Réincarnée par un ancêtre maudit, tu as été plongée en Enfer. Rencontrant enfin le foyer de ta déchéance ; Franz Aschenbrenner. Ton aïeul. Pirate maudit par ses pairs, porteur de la malédiction qui t'a menée à ta perte.
Et puis tu as brûlé, des mois durant. Ne maîtrisant pas ce corps démoniaque dont tu étais désormais affublée. Ces capacités trop puissantes pour un être tel que toi, aux pensées encore profondément humaines, à la peine encore vive. Où étaient tes enfants ? S'en étaient-ils sortis ? Tu étais morte...
Tu avais si bien accepté la mort que son absence te plongea dans un profond désarroi.
Franz passa des mois entiers à t'aider à contrôler ton pouvoir. Au moins t'empêcher de brûler. Dans ce monde de cendre et de soufre, tu faisais office de soleil. Un soleil, oui... ironique.
Et puis Franz t'as trahie. Il t'as trahie alors que, voulant comprendre ce monde nouveau, tu t'étais mise à dénigrer les enfers. Leur organisation. Lui aussi les méprisait. Mais ce que tu ne savais pas, c'est que le Phénix était déjà un paria.

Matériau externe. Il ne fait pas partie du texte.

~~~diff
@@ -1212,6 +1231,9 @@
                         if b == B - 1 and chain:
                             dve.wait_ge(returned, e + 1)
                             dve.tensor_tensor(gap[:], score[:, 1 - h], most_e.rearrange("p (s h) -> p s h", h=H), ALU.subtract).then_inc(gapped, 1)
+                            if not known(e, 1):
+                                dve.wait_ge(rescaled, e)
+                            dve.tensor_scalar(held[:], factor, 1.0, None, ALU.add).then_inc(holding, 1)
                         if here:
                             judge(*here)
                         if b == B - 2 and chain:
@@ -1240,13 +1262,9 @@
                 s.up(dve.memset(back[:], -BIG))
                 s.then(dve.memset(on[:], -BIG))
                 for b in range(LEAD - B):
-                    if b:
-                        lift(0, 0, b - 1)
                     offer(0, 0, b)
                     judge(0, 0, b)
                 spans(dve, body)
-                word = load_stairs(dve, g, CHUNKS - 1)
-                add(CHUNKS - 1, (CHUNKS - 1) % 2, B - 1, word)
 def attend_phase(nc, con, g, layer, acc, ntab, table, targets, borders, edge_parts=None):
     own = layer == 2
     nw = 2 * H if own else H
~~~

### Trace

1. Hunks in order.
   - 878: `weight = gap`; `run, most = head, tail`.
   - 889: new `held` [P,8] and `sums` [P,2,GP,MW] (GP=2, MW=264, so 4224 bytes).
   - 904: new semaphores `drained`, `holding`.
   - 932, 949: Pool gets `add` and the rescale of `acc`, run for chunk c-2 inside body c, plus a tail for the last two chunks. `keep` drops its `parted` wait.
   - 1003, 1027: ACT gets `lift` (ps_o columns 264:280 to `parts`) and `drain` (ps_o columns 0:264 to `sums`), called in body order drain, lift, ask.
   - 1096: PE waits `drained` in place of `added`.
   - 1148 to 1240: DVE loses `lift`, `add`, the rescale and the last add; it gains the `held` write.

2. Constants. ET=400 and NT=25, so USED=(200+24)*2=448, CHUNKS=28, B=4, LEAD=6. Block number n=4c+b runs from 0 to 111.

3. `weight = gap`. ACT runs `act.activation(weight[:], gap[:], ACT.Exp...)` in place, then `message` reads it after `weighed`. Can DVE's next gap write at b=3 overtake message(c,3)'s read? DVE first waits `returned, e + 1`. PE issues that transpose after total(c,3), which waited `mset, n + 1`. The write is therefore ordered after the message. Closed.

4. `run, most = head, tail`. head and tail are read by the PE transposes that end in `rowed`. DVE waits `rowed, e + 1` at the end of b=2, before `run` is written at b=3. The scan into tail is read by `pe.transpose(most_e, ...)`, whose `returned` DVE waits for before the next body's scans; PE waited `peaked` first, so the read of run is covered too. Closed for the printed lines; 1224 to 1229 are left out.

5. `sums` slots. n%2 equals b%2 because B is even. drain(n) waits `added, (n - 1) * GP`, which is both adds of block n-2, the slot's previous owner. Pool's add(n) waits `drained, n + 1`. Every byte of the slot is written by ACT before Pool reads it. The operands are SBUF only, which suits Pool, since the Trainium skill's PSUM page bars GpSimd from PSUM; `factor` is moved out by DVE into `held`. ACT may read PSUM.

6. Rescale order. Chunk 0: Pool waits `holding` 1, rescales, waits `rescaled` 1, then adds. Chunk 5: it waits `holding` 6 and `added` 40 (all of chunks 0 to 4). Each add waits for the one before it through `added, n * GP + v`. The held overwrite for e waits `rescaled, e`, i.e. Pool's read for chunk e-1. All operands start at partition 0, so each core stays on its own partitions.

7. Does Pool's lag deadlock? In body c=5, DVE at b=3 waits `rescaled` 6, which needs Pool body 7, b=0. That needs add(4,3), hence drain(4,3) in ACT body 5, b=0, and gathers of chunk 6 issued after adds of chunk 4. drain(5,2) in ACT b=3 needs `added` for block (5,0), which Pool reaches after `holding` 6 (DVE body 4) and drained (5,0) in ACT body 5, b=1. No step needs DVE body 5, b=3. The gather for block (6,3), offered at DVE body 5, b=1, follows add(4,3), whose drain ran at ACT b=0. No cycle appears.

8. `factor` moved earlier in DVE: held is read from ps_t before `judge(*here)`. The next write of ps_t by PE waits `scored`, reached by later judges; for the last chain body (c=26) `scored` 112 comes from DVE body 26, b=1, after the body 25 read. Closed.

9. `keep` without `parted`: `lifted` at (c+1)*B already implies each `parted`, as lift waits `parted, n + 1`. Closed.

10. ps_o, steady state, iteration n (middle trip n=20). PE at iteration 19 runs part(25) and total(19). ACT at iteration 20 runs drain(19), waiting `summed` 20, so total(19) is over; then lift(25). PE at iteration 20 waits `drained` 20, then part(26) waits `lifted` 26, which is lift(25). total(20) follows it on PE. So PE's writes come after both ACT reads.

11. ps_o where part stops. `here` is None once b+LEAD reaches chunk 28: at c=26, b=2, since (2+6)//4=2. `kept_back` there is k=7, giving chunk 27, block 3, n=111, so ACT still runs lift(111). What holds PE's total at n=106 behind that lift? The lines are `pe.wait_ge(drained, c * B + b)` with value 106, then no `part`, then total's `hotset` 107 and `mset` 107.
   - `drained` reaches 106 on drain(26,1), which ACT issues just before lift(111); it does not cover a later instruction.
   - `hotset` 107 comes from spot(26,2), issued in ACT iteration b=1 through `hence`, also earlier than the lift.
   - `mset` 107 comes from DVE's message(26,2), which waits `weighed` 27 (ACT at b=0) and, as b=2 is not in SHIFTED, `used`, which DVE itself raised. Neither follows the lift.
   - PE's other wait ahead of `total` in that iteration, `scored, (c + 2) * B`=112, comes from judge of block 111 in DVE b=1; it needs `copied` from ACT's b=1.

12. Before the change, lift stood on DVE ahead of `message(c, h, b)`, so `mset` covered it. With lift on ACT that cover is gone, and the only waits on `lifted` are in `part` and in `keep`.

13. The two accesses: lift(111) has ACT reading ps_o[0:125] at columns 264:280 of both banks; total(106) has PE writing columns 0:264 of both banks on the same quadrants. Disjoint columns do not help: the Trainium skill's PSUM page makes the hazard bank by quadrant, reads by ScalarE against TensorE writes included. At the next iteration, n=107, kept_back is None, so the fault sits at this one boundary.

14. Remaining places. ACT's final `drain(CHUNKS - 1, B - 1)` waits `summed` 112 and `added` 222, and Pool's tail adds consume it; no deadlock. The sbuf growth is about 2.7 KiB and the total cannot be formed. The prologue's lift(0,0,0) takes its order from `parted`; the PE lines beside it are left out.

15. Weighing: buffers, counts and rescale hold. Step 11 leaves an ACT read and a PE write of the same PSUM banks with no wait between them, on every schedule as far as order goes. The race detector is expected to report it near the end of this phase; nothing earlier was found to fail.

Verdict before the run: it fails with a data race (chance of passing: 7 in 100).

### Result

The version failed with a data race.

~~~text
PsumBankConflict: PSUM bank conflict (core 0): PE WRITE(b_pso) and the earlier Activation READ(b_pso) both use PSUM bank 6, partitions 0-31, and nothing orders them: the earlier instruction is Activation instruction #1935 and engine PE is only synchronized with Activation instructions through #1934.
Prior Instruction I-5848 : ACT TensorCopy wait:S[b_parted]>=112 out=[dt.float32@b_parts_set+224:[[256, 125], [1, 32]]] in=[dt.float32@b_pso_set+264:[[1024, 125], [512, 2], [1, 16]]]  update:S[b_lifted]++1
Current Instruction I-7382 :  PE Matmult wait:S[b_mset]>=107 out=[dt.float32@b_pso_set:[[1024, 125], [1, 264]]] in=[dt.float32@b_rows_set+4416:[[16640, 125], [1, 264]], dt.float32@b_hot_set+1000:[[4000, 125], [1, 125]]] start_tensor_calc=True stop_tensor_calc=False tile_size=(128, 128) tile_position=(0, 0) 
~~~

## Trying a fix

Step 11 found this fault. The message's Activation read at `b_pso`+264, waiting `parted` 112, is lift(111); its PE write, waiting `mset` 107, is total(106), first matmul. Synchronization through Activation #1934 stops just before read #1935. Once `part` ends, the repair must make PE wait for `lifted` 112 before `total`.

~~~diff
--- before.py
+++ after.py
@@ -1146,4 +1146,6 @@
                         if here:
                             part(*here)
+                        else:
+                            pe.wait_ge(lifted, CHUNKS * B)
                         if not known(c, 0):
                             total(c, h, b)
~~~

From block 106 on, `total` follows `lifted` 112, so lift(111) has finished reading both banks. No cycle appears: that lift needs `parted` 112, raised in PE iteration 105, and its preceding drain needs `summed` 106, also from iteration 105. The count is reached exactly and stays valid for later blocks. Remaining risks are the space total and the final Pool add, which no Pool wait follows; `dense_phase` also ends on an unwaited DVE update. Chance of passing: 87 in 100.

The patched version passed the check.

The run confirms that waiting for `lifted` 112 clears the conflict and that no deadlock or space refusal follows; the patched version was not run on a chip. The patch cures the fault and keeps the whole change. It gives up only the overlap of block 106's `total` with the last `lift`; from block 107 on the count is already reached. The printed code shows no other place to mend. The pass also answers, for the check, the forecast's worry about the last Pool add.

Alors, lorsque les magistraux l'ont retrouvé, il a fuit. Te laissant derrière lui. Te laissant à leur merci. Combien d'entre eux sont morts, avant de parvenir à te maîtriser...

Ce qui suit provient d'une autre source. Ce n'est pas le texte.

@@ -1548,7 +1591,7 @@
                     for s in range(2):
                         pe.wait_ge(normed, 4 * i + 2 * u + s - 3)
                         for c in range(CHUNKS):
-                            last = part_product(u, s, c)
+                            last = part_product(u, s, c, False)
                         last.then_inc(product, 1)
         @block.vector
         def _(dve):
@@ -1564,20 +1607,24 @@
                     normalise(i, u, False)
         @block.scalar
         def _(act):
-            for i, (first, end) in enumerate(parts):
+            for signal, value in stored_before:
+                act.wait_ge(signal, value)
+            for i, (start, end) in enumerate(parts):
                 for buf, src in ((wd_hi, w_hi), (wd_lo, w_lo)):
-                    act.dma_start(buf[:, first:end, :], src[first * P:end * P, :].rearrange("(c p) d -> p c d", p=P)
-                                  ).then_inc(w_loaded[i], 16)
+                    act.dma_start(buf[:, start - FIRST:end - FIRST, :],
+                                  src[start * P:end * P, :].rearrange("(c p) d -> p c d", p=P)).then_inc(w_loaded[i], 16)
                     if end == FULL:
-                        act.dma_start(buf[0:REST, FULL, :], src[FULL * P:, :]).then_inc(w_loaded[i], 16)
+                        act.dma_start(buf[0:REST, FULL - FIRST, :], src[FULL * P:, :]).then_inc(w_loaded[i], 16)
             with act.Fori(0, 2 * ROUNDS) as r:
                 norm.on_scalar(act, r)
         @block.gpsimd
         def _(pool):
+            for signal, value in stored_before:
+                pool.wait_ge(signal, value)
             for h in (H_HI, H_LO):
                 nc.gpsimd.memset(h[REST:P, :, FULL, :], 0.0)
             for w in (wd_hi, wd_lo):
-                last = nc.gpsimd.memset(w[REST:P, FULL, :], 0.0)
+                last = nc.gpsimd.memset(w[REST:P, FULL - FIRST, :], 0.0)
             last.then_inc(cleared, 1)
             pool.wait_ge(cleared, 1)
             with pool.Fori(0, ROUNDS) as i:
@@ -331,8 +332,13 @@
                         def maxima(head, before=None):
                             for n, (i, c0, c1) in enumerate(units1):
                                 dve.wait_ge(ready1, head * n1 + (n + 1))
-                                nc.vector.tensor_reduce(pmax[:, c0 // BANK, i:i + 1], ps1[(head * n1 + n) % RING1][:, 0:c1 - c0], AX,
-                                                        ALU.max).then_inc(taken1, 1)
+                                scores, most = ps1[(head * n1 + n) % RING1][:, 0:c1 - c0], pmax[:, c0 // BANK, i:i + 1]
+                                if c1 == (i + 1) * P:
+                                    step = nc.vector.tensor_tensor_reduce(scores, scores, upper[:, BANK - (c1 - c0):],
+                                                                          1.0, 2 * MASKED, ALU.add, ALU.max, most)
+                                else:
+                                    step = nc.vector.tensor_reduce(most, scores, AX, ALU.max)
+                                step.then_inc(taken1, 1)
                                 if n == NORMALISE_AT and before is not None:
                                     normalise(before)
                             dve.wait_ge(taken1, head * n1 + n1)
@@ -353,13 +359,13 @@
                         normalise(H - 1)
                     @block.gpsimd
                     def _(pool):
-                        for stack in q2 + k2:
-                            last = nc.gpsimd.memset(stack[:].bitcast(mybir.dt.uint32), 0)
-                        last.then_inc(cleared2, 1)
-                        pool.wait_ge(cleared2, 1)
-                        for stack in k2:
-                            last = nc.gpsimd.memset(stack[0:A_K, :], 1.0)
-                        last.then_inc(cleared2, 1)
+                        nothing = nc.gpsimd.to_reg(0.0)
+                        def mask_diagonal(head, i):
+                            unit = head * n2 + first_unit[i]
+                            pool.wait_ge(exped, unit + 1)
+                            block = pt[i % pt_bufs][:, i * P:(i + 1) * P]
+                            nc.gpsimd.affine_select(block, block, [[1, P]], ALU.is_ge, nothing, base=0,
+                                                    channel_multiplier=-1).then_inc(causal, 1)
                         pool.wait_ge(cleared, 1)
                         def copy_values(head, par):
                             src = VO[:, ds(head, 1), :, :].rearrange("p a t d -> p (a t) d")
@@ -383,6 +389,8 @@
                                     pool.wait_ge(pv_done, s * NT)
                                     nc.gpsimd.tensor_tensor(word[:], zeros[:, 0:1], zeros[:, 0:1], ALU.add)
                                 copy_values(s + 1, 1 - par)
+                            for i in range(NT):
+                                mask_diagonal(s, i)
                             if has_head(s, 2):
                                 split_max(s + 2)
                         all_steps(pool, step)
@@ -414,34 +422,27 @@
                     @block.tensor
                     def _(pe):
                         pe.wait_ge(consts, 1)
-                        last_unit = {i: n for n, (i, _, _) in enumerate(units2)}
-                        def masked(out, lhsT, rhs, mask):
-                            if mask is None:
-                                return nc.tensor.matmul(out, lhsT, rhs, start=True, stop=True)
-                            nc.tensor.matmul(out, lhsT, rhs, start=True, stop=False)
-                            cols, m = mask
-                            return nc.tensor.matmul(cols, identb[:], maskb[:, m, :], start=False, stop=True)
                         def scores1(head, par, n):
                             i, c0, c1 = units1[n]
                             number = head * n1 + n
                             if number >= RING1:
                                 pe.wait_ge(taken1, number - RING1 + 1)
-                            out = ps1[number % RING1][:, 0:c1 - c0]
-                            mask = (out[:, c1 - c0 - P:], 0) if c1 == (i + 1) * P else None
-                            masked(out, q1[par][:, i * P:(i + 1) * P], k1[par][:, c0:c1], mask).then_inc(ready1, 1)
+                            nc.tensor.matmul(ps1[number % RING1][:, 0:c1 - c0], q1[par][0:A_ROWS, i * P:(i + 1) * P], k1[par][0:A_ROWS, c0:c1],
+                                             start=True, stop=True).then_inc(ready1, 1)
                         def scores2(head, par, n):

Cela, Wikipédia ne le dit pas.)
(Tu sais ce que Wikipédia ne dit pas non plus ?
Les années de torture qui se sont suivies. Ton corps, d'abord soumis aux pires sévices physiques. Puis psychologiques, une fois le bourreau certain que les coups ne te feraient pas ployer.
Il t'a plongée dans le noir.
Seule.
Ton seul contact ; sa silhouette, apparaissant rarement au coin de ta vision. Et tu as craqué...
Tu as craqué. Tu t'es brisée au bout de tant d'années, victime de ce syndrome qui te faisait l'aimer. Victime de ta propre solitude. De ta colère envers Franz. De ces réflexes démoniaques que tu ne parvenais pas à contrôler... tu as accepté de ployer, et tu es entrée à son service. Son assistance.
Et pendant des dizaines d'années, tu as torturé à ses côtés. Jusqu'à craquer à nouveau. Refuser cet état de servitude dans lequel tu t'étais enlisée. Monter une révolte, surmonter la terreur et l'attachement développés à l'égard d'Alastor. Et puis tu es partie...)
(Tu ne fus pas une bonne personne, ni une bonne mère, selon tes dires. Un être humain raté en tous points. Jusqu’à mourir pour tenter d’étouffer la folie qui était en train de se propager jusqu’à ta petite fille. Jusqu’à faire peser sur les épaules de tes enfants le poids de tes actes. De ton histoire trop sulfureuse pour l’époque.
Ont-ils seulement été heureux ?
Kirsten a été déportée durant la seconde guerre mondiale. Les camps ne lui ont laissé aucune chance.
Vincent a fui assez tôt, jusqu’en Amérique. Mais ses compositions, aujourd’hui, te semblent immensément douloureuses.
Ton fils s’est marié. Mais tu perds la trace de sa descendance au fil des années.
Quant à ta fille, ses petits enfants sont devenus, par ironie du sort, des scientifiques sans cœur.)